Her chest rose and fell in rapid movement, her eyes locked on his, not quite trusting.

And why should she? He was born of the same stock as the creature that had terrorized her in Alaska. The way he looked right now, Brock figured it was a small wonder she didn’t leap up from the table and try to fend him off with one of Tess’s neatly arranged scalpels.

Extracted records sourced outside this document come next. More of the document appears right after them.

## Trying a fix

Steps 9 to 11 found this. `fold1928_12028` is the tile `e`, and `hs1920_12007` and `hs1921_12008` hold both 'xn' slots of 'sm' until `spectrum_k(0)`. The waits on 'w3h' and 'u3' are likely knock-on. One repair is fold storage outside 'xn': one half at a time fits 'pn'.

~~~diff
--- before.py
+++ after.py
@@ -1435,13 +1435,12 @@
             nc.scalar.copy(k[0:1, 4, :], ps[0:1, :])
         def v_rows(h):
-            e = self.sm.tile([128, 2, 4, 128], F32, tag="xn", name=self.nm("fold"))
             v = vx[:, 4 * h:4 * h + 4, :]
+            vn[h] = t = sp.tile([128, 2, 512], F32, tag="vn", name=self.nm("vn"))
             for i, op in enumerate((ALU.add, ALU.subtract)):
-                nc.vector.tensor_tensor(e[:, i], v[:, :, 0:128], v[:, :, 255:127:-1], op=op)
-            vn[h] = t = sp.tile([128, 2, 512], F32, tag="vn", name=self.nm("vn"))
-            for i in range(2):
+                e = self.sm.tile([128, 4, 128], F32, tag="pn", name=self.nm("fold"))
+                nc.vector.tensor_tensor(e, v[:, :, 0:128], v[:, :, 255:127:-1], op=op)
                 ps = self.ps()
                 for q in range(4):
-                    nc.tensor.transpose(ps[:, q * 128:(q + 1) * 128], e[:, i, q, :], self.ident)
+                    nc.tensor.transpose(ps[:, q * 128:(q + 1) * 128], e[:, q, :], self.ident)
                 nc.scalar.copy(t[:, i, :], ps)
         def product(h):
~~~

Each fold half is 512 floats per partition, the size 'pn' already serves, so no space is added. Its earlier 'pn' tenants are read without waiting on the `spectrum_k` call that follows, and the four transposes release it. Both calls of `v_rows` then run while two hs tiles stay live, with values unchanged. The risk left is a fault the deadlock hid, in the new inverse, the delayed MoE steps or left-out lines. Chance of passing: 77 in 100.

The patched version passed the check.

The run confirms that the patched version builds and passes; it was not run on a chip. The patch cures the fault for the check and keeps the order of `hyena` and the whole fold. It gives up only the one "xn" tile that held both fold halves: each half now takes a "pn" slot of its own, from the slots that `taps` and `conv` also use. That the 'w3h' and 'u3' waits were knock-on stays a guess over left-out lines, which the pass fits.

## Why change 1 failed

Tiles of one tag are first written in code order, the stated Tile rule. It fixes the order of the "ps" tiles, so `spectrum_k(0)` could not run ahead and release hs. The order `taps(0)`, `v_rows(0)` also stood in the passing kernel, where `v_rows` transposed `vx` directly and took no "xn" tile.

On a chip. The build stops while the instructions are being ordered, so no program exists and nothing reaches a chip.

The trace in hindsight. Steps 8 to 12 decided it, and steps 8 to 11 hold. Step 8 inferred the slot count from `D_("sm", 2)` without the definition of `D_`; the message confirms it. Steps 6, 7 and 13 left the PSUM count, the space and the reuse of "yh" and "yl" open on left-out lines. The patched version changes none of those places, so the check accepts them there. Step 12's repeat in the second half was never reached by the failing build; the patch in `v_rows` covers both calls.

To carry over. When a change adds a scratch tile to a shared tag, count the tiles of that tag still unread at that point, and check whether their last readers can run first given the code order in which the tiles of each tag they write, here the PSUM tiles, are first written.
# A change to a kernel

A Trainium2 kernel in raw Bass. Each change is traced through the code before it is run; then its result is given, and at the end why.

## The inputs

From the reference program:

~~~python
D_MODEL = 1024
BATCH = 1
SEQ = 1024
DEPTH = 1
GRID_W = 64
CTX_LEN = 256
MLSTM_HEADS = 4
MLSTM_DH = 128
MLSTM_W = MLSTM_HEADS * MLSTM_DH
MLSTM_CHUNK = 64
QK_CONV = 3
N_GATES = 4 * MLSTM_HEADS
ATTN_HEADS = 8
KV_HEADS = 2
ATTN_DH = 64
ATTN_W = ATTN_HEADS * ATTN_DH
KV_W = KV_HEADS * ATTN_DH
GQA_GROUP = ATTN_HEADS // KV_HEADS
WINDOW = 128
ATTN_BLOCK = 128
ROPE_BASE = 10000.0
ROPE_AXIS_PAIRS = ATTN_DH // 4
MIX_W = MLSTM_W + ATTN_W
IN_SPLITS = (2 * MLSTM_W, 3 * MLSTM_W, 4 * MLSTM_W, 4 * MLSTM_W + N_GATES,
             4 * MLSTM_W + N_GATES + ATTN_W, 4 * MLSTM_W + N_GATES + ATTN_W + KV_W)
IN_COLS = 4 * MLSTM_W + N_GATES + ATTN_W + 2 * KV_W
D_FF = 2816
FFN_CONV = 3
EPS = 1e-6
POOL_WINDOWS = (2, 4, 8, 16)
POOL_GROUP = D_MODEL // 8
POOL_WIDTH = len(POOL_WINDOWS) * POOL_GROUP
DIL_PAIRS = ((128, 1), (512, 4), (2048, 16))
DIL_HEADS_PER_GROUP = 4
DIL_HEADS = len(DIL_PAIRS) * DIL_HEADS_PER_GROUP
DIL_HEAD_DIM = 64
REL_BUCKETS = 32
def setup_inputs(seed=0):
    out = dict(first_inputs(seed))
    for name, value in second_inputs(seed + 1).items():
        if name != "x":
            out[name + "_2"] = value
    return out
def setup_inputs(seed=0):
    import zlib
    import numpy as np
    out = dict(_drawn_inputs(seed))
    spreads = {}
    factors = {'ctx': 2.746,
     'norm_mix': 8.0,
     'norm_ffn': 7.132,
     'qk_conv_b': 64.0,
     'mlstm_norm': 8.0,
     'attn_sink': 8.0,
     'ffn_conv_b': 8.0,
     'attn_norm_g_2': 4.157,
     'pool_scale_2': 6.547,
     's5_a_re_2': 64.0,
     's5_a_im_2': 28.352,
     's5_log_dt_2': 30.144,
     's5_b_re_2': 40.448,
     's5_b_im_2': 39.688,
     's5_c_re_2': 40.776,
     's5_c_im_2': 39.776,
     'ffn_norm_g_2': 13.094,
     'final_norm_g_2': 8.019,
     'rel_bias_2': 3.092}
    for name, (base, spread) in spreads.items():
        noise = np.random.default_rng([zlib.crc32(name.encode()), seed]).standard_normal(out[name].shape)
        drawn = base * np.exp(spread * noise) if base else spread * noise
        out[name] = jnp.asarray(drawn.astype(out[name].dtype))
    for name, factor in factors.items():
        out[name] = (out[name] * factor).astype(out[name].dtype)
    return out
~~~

But as he gazed down at her, Jenna blew out a soft breath. Her eyes drifted closed. He felt the strong pound of her pulse beneath his thumb … then the first piercing jolt of pain as Tess began cleaning and tending Jenna’s wound.

Brock concentrated all his focus on keeping her comfortable, wrapping his talent around the acid burn of antiseptics and sharp, probing surgical instruments. He swallowed Jenna’s pain, idly aware of Tess’s efficient work as she retrieved the bullet from deep within the muscle of Jenna’s thigh.